Multiple studies have documented impairment of one or more cognitive domains in individuals with systolic HF with scant data on cognitive impairment among persons with diastolic HF.16,23,24 Additionally, there is no current standard for assessing or screening for cognitive impairment in persons with HF. Although the science surrounding cognitive impairment in HF has progressed, future research needs to focus on cognitive impairment with a simple, domain-specific cognitive screening instrument rather than multiple cognitive batteries that are time-consuming, because fatigue, a common HF symptom, may potentially affect completion of multiple test batteries.39 In addition, the neuropsychological measures used in published research studies are inconsistent, thus making comparison difficult for use in HF population.4,5,18,22 In a recently published study, a MoCA score below 26 was a significant predictor of self-care in older hospitalized patients with HF.40 Thus the use of a domain-specific simple cognitive screening tool such as the MoCA may allow researchers and clinicians to create a more accurate cognitive profile of individuals with systolic and diastolic HF and make referrals as needed for detailed neuropsychological testing.27

In addition, because of multiple organ involvement in the HF syndrome and altered tissue perfusion, cytokines and inflammatory biomarkers may be produced both by the myocardium and extramyocardial sources in HF, indicating a need to focus on the exact mechanisms of how these cytokines participate in the molecular and cellular processes of memory formation and cognitive function.41 Future research should focus on validating MoCA as a screening instrument for HF, especially test-retest stability, since this has not been tested in our study or the few HF studies that used MoCA.25,27


This was a cross-sectional study with no control patients. We used the MoCA scale, which is a simple yet detailed cognitive screening instrument, and used the 8 domain scores that were not compared against detailed neuropsychological battery. Systolic and diastolic HF were determined from EF values that were extracted from chart review from within 6-month data. This inconsistency in EF measurement is not an accurate assessment for comparing with cognitive profile.
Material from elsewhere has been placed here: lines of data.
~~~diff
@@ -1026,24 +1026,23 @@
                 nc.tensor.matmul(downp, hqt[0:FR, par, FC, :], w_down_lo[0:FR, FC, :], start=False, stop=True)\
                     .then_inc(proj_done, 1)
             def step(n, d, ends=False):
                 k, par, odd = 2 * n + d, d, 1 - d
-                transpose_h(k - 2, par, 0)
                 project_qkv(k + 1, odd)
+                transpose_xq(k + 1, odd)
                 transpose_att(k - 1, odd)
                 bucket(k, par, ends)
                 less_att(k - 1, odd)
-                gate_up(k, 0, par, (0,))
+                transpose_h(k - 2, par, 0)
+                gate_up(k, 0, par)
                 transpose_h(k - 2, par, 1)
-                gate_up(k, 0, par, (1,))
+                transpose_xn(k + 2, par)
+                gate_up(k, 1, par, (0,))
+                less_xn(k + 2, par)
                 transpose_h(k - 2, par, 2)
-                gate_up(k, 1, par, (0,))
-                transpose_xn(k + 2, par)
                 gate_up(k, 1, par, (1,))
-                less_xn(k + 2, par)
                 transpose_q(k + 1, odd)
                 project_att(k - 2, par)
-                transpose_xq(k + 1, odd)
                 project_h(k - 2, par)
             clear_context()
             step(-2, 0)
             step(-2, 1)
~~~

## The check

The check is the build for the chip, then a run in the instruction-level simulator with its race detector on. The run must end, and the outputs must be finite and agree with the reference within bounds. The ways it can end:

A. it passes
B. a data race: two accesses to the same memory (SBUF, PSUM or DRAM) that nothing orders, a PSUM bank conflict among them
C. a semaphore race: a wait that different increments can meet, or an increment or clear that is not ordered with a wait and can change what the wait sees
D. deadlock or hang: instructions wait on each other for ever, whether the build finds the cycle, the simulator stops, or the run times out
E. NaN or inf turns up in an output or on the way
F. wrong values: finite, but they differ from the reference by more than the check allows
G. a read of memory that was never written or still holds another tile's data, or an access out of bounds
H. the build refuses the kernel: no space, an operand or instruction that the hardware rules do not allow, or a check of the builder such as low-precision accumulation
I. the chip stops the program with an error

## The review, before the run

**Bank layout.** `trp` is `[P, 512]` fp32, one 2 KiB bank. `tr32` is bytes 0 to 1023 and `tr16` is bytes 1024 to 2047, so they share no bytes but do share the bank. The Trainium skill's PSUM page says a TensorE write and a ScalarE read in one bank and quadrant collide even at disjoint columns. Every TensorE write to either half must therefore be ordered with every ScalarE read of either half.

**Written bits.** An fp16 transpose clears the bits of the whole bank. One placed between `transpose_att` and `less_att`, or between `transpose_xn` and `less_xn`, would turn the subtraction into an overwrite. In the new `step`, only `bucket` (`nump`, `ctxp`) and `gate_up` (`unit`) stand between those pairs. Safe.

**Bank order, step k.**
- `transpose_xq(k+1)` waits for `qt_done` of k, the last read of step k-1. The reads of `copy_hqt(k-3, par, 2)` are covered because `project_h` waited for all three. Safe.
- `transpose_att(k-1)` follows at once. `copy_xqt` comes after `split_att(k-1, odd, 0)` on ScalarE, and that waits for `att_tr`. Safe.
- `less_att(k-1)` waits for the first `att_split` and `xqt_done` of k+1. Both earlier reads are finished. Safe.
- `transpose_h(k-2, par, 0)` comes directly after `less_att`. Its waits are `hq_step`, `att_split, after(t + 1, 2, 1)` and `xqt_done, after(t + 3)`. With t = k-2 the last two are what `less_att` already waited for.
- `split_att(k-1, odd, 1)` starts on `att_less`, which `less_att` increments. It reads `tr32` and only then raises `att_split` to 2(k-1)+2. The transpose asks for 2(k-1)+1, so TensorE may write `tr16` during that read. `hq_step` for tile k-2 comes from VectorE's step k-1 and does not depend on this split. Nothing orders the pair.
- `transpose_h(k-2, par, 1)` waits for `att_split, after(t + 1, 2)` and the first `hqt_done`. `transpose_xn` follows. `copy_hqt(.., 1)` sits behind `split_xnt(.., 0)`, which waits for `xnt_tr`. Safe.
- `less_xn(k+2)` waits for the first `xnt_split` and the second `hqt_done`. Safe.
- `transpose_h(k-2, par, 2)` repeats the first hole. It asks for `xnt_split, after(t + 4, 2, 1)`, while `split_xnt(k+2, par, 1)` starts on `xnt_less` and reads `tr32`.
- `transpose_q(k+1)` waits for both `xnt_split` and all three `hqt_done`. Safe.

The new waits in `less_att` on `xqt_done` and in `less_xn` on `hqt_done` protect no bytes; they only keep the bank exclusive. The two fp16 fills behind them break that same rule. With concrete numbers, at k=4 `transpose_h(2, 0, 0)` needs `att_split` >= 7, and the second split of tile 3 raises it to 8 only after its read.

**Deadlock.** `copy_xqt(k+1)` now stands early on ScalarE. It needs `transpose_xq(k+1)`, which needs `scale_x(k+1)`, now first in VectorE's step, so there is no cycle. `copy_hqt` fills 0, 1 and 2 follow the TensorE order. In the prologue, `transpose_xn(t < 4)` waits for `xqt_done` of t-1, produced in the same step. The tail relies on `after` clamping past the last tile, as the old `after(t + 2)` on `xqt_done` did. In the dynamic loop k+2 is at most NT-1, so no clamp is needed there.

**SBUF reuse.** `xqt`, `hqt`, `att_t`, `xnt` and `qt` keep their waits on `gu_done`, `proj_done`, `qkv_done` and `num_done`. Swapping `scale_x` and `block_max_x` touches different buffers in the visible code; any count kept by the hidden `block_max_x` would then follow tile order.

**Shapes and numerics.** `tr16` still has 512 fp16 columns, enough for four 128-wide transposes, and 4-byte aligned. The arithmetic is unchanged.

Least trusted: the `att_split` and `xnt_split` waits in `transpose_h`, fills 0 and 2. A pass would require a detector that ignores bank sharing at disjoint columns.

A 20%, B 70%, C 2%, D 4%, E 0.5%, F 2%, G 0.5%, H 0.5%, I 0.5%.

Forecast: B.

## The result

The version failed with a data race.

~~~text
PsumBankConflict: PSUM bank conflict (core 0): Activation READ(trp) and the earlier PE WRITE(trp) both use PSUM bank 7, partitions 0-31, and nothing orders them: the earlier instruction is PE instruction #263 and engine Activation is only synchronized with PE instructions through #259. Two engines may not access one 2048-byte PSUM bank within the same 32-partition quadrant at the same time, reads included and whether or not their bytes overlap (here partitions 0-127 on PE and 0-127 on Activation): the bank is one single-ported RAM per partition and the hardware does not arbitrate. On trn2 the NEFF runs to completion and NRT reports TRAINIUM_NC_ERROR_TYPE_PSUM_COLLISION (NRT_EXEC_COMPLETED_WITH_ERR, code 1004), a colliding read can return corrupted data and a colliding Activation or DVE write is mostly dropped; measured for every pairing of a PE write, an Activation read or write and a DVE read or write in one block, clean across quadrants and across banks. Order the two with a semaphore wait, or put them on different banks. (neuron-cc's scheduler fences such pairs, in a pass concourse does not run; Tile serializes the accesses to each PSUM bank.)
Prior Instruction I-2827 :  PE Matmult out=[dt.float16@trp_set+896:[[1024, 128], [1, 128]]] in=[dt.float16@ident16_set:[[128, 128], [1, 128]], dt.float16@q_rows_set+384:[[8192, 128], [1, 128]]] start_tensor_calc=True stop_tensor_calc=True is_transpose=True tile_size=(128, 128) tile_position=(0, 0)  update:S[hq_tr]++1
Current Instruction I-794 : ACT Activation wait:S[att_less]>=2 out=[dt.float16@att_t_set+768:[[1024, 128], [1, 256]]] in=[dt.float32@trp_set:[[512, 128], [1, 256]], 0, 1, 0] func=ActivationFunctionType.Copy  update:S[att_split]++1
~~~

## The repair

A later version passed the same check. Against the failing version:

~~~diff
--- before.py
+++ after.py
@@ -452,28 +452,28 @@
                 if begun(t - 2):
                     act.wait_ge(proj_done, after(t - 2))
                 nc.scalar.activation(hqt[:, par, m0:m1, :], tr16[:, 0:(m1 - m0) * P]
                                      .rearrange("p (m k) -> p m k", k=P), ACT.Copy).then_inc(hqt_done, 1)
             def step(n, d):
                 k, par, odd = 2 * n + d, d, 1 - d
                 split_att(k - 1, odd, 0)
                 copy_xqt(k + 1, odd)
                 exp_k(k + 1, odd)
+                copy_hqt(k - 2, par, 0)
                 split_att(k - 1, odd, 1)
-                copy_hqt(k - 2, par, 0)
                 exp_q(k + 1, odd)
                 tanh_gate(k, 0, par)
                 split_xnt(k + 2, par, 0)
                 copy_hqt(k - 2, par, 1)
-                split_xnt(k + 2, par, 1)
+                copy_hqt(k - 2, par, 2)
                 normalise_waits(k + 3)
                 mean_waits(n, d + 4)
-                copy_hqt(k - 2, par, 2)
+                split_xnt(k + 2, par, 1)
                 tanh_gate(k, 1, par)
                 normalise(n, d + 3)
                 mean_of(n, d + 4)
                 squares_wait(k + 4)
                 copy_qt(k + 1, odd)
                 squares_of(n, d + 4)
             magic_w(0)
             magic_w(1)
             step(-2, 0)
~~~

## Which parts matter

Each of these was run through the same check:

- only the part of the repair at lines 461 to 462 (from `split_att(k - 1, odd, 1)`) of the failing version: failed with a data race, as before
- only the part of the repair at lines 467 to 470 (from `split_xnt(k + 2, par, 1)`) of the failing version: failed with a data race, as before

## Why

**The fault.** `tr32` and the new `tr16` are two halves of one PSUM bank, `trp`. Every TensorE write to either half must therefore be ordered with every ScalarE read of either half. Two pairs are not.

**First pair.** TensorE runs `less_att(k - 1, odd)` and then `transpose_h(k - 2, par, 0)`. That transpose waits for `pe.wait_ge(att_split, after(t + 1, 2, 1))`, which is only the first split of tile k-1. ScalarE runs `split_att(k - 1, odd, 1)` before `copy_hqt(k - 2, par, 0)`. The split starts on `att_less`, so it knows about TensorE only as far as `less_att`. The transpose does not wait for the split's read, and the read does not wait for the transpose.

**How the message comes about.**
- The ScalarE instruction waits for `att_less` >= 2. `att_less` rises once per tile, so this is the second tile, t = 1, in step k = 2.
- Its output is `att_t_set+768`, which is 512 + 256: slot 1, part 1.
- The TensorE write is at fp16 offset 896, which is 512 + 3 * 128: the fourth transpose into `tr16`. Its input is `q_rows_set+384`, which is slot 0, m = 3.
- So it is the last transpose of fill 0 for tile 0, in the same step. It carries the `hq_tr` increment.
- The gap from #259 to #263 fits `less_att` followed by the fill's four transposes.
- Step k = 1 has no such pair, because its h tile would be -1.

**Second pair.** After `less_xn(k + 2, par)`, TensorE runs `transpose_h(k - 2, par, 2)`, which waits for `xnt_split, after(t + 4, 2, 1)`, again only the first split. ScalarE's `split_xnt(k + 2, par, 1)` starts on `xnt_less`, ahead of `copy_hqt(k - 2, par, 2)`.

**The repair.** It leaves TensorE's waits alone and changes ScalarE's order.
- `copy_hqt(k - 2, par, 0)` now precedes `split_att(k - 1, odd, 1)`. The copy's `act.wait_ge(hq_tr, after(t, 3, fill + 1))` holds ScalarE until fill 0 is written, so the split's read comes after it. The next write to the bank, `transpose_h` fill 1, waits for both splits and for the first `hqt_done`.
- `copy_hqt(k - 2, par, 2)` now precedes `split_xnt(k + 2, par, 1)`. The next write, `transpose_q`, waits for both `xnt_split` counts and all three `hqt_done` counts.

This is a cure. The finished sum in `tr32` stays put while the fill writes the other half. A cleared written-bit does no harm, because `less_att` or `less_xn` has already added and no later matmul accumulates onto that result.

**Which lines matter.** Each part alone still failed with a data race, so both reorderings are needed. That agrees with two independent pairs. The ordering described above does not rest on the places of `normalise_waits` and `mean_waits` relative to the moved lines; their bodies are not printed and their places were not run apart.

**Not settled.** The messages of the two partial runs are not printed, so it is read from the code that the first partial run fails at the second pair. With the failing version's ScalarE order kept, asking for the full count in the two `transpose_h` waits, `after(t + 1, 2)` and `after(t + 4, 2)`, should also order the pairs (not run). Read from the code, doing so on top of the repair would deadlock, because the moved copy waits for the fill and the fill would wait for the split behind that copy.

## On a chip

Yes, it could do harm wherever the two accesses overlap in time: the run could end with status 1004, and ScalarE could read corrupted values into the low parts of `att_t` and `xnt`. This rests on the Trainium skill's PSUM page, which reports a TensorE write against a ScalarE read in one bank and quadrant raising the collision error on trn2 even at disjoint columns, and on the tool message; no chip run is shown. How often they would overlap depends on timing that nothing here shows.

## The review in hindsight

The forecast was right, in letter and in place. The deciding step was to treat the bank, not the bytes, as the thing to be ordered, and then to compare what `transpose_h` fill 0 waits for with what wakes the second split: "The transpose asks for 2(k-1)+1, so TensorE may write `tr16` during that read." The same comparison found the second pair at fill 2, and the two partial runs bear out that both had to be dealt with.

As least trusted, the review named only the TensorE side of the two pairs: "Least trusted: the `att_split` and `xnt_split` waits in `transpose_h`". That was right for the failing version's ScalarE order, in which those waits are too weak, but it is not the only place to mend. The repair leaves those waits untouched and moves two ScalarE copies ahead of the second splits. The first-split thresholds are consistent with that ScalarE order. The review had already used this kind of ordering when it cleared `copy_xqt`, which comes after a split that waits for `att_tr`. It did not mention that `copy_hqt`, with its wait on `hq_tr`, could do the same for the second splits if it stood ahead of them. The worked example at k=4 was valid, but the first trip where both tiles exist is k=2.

Conclusions and Clinical Implication

Patient adherence to medication regimens and self-care management of symptoms is always a concern for healthcare professionals working to minimize readmission rates for HF. Given the higher prevalence of cognitive impairment among persons with systolic and diastolic HF, these individuals need to be carefully screened and evaluated for cognitive impairment before these deficits alter their ability to perform activities of daily living and compliance with HF medication and self-care management. Persons with diastolic HF need to be included in future research to design tailored interventions.